La SNCF présente ainsi sa cible de jumeau numérique du système ferroviaire pour 2024 : « il rend disponible toutes les informations relatives à la description, l’état, l’usage, les travaux, les opérations, ainsi que les ressources et le financement. Il couvre la totalité du cycle de vie du système, dans le passé, le présent et le futur. Il offre notamment un ensemble de services associés, de fonctions d’analyse, de simulation, de supports de décision ». Un outillage formidable pour accompagner la transition énergétique de la SNCF si le projet aboutit.
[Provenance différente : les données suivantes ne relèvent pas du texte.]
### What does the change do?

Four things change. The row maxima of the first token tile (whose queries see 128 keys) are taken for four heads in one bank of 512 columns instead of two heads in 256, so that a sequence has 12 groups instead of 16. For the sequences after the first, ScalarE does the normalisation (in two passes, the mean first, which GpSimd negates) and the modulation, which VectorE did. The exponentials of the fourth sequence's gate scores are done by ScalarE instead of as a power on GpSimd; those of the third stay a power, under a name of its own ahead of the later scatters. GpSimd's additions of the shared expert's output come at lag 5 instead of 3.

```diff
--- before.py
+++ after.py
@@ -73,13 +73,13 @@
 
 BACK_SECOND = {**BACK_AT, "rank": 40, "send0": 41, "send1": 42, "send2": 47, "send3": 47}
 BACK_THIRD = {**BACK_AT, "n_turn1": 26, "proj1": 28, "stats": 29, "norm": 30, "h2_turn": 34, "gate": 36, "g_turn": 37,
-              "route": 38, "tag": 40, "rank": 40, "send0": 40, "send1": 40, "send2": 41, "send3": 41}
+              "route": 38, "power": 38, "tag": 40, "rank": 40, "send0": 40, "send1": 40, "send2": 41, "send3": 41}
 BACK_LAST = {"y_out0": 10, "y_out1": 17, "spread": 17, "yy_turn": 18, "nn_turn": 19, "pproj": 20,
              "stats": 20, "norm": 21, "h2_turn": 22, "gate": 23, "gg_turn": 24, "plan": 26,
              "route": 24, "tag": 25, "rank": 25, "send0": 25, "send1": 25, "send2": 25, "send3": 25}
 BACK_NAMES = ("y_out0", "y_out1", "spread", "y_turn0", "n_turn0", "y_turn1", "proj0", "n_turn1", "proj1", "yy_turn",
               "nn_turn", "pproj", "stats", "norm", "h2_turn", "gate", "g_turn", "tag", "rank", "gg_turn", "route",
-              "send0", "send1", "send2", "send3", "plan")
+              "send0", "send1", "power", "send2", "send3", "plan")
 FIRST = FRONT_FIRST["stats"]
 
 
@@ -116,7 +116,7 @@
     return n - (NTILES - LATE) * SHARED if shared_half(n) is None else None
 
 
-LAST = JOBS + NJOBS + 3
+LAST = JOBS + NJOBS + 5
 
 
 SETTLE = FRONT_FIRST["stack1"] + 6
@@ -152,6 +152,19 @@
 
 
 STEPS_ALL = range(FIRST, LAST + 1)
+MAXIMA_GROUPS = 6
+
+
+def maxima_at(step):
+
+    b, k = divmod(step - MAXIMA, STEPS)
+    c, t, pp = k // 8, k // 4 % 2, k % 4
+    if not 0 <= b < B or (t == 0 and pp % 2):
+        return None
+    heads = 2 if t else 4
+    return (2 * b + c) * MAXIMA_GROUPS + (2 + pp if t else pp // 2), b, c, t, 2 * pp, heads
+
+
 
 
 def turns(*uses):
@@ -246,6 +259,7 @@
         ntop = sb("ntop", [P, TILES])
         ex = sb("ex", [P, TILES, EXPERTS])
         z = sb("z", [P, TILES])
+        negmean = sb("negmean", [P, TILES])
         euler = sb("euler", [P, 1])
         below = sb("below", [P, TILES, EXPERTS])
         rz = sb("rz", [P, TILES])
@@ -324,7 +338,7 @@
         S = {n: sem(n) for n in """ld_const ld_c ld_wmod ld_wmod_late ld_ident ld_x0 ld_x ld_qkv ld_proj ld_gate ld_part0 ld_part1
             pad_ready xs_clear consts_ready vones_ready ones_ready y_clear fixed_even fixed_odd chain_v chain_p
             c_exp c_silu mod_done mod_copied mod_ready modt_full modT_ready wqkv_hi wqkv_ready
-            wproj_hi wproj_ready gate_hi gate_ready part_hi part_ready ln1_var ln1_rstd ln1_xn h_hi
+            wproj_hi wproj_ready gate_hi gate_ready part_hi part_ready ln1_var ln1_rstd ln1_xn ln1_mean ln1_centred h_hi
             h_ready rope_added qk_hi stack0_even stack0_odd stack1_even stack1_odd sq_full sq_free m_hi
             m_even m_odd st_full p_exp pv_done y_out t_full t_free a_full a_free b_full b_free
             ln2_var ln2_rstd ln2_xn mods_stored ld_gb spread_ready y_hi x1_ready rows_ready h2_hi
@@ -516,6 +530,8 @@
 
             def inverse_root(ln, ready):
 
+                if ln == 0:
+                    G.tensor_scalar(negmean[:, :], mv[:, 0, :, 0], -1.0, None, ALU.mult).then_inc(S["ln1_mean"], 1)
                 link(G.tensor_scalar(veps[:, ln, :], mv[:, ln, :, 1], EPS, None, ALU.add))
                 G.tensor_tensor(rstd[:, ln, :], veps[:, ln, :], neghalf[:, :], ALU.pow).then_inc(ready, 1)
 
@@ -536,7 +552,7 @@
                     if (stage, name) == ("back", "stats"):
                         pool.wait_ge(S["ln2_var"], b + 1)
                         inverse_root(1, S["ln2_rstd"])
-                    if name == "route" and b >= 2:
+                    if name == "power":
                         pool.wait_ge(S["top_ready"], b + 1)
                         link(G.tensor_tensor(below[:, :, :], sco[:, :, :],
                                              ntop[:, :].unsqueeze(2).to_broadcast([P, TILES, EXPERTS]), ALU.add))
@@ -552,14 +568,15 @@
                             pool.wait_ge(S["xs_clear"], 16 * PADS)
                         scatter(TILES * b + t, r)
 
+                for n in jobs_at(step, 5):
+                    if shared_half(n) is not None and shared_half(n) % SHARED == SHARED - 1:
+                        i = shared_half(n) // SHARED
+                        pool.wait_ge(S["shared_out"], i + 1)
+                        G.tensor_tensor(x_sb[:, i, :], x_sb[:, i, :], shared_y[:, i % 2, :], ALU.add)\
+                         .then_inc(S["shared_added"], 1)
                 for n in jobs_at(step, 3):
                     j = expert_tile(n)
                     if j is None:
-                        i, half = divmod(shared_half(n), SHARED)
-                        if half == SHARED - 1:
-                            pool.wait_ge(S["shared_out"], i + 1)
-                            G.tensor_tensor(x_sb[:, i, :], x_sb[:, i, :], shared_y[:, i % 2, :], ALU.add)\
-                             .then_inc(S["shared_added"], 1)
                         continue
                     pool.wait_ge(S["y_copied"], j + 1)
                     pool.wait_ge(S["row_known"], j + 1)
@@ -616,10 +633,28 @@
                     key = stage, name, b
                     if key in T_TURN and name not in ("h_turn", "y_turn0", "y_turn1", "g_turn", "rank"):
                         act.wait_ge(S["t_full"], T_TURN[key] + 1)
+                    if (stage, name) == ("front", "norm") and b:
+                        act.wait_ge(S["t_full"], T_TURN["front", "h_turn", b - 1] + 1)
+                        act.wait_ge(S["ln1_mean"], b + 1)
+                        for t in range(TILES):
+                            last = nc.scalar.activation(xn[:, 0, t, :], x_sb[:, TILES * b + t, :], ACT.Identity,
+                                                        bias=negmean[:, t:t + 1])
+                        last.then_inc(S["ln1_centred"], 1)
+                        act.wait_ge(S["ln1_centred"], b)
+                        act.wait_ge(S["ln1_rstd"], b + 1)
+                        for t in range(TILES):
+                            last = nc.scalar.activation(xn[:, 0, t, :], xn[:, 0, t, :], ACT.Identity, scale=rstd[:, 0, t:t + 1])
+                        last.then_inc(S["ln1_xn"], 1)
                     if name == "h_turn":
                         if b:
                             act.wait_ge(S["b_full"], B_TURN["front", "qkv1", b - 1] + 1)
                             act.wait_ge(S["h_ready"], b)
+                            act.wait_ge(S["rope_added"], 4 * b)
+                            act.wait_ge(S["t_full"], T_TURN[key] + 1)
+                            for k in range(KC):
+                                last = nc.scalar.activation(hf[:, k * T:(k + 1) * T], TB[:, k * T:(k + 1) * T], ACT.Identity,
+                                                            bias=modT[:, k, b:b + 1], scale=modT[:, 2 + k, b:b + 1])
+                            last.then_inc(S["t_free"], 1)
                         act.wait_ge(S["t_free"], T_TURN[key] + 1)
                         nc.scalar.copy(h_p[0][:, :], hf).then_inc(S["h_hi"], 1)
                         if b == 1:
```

Mais je dois avouer que la balance coût / bénéfice me semble impossible à équilibrer.
Difficile de parler d’industrie, sans évoquer le Deep Learning qui peut faire sens pour traiter certaines données machines et de capteurs particulièrement complexes, comprenant notamment de l’analyse d’images. Les cas d’usage sont souvent en lien avec le contrôle qualité automatisé sur les chaines de production. Mais on s’éloigne quelque peu de la transition énergétique, objet de l’article. Sur le principe, cette technologie des plus avancées (et donc des plus chères) peut cependant être envisagés pour l’interprétation de données entrantes pour les sujets d’optimisation.
Conclusion
La data et l’IA sont sans nul doute pertinents pour outiller la transition énergétique dans l’industrie. Elles peuvent permettre d’optimiser les procédés de fabrication et la logistique. Et par la même de mieux ou moins consommer les matières premières et l’énergie. Attention cependant à ce que les externalités négatives ne contrebalancent pas les bénéfices engrangés.
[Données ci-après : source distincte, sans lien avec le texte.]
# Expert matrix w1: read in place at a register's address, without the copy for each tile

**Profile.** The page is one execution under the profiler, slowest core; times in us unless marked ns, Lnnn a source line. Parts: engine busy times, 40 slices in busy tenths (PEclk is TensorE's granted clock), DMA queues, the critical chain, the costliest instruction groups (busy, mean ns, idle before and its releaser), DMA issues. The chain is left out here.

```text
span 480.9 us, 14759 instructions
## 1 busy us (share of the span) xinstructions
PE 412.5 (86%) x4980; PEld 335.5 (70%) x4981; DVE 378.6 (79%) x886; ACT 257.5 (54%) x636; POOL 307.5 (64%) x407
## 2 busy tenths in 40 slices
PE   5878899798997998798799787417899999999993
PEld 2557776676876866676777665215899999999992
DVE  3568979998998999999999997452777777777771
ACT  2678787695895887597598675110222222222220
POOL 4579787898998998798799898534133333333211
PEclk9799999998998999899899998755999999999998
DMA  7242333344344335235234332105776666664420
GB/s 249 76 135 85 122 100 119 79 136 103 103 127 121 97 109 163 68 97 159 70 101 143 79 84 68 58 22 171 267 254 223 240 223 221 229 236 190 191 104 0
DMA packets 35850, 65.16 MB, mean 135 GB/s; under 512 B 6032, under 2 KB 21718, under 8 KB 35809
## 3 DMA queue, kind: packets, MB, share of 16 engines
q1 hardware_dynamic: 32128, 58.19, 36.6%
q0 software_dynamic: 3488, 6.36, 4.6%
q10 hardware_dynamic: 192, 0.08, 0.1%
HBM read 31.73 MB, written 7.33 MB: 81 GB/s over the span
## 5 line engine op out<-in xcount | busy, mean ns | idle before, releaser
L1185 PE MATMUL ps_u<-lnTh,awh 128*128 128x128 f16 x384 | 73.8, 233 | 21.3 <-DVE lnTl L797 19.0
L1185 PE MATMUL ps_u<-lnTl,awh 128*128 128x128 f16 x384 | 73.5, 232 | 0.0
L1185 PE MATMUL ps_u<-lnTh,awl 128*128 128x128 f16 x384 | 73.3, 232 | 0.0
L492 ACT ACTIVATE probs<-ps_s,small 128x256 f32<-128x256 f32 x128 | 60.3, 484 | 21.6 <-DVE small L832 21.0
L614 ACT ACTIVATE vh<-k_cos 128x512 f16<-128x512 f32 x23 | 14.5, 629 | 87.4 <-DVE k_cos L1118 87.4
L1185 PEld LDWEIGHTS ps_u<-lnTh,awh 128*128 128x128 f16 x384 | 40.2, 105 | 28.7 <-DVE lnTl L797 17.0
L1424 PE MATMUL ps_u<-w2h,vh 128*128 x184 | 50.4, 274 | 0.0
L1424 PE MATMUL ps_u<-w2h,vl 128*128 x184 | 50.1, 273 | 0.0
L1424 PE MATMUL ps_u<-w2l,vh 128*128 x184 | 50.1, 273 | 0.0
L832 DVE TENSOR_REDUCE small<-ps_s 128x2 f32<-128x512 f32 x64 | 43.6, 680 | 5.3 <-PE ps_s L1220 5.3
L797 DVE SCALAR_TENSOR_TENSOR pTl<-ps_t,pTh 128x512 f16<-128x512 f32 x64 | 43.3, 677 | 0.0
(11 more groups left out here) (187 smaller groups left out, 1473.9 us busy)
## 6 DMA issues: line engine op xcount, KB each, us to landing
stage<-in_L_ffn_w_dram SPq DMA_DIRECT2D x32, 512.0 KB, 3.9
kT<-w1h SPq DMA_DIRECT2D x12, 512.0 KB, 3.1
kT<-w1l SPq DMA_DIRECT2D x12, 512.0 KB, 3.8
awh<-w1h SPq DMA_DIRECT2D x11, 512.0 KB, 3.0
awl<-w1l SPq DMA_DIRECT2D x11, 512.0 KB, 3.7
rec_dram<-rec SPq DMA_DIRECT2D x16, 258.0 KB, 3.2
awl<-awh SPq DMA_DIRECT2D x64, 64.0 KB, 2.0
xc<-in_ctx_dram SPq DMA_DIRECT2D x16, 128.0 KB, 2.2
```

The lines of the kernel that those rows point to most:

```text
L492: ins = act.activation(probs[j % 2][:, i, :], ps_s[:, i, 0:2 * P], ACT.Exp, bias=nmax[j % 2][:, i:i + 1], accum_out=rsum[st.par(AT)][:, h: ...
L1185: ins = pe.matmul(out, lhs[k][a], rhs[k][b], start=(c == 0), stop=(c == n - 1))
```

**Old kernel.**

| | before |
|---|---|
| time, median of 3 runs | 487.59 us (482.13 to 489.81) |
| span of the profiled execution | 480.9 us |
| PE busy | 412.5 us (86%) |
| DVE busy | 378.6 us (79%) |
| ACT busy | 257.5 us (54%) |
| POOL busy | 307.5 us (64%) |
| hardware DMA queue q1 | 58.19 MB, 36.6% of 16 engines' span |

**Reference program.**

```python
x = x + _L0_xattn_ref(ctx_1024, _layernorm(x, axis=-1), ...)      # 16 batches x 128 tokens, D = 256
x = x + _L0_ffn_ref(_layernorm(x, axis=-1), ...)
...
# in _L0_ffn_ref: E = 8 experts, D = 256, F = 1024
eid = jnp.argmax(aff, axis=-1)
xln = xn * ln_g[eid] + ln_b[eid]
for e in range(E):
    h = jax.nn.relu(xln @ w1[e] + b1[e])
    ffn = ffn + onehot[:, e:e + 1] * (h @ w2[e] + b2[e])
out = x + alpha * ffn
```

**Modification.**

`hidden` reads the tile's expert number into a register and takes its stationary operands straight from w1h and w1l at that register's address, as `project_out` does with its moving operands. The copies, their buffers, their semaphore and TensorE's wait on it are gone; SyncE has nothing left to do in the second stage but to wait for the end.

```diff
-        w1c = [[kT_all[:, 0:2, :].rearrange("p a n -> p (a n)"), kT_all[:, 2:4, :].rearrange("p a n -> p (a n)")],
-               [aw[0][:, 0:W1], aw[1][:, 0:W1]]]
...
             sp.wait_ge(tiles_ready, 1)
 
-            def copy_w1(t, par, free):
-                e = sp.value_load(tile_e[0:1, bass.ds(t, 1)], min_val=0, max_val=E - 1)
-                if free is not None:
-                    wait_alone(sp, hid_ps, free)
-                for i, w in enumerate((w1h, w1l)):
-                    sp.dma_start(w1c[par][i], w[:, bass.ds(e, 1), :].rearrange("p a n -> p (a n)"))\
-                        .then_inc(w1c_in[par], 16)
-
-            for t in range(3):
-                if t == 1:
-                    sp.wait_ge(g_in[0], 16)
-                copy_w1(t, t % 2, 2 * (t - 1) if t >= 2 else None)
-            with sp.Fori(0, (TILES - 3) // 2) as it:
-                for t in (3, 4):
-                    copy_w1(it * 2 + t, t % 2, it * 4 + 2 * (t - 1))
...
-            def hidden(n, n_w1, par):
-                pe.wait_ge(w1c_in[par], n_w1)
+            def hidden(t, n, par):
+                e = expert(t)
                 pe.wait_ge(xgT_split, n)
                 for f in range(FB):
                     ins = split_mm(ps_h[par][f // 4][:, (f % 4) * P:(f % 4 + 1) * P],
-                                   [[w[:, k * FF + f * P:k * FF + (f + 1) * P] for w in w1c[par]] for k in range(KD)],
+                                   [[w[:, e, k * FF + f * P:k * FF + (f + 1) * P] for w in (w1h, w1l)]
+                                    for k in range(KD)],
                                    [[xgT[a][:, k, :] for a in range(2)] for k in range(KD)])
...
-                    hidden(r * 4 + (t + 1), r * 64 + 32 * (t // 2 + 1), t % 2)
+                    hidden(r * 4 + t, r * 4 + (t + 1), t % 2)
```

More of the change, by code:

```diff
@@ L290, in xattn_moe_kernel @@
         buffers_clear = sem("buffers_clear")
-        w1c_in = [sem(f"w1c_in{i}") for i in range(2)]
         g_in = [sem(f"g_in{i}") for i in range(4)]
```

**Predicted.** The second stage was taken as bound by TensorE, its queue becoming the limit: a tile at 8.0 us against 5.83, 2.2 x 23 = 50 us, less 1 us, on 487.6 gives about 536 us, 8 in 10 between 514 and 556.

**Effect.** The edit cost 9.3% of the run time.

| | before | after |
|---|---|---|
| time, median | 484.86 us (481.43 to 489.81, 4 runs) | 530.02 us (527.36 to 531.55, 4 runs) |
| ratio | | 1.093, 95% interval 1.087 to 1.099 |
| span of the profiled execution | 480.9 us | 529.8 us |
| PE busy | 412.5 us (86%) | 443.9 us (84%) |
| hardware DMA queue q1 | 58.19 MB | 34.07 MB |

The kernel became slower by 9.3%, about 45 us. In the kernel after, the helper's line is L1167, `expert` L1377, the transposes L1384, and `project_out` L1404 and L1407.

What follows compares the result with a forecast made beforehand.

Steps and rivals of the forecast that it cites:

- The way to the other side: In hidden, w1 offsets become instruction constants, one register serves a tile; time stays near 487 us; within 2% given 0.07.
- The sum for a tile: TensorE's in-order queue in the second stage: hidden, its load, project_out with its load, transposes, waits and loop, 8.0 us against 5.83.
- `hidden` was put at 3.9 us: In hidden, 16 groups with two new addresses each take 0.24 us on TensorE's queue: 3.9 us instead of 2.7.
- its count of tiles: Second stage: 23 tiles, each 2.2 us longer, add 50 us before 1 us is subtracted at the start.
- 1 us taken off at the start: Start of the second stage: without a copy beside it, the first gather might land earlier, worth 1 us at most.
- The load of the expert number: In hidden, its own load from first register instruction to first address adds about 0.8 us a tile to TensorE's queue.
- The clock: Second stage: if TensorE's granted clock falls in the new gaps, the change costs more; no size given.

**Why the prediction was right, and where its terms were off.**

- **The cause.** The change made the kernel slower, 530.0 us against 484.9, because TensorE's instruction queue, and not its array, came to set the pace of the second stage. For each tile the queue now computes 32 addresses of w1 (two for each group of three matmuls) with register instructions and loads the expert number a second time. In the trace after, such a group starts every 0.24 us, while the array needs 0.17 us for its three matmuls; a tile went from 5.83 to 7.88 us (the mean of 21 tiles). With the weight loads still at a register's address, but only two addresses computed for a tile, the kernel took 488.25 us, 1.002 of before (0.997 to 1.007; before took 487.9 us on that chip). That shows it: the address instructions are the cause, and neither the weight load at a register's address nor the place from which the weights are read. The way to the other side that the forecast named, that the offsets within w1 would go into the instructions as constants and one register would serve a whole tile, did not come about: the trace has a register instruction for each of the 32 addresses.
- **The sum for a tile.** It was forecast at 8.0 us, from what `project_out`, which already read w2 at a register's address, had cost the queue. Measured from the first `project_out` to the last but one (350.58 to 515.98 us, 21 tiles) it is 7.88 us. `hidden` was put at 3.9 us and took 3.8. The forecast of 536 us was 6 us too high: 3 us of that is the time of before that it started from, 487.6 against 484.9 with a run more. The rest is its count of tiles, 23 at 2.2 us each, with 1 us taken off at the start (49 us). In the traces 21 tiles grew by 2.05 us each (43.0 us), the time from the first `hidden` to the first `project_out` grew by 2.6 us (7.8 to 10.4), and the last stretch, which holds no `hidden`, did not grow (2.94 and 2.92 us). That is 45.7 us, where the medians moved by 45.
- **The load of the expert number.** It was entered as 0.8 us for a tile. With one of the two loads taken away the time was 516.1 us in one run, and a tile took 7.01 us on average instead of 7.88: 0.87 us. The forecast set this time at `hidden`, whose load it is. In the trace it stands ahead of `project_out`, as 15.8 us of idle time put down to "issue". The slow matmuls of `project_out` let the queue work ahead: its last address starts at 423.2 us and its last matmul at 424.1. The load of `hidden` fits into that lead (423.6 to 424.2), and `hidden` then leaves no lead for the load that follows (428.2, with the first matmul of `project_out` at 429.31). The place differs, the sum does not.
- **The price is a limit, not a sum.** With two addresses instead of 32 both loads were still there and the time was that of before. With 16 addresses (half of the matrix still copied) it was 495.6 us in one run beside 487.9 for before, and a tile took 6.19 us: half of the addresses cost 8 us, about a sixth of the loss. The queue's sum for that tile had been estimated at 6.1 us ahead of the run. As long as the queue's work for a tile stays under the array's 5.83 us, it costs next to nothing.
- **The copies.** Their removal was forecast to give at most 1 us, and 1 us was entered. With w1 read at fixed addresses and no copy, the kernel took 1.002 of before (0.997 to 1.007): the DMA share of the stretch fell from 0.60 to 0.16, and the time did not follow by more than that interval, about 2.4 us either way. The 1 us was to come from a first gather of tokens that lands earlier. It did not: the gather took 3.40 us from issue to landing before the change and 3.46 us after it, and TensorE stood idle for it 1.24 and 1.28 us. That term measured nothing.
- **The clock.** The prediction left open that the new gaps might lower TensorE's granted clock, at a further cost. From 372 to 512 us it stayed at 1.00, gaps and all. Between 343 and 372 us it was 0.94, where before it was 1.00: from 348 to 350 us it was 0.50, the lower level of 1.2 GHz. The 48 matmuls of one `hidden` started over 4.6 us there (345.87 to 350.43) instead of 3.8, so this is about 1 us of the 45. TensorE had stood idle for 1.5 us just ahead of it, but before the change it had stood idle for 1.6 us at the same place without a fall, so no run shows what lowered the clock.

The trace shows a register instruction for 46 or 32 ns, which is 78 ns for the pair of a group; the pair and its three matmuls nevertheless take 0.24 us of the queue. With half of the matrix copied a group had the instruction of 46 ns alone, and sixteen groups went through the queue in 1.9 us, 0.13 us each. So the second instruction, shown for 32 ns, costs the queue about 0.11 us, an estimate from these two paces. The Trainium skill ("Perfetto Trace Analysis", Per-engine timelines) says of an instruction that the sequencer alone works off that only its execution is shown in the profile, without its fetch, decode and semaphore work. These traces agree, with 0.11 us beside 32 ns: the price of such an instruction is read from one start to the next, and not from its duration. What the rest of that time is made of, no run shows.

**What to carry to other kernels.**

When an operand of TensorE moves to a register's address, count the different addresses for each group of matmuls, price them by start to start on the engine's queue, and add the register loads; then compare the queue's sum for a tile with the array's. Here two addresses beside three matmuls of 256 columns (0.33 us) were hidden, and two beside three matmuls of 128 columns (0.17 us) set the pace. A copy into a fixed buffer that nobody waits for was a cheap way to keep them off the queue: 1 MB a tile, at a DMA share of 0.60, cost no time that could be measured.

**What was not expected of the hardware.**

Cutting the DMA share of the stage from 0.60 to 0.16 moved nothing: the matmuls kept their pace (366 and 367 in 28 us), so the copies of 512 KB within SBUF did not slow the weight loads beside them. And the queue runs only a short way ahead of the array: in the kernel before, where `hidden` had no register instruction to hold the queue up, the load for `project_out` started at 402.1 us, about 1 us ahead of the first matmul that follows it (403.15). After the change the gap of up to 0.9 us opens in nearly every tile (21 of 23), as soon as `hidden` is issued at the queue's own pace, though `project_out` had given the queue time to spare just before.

Le vérifier peut parfois être complexe. D’autant plus qu’il est encore rare de pouvoir s’appuyer sur un expert ayant une vision complète à la fois sur les problématiques de l’industrie, de la transition énergétique et de la data.
Mais les choses évoluent rapidement et la mobilisation est forte, à la mesure des enjeux. De cursus de formation spécifique sont mis en œuvre. Les premiers experts formés spécifiquement sur le sujet seront prêts dans cinq ans.
Enfin, les méthodes d’évaluation et de mesures des émissions de gaz à effet de serre (GES) et d’analyse de cycle de vie (ACV) peuvent d’ores et déjà bénéficier des formidables avancées de la Data et de l’IA pour capter, consolider et valoriser les données dont elles ont besoin pour être efficaces et légitimes.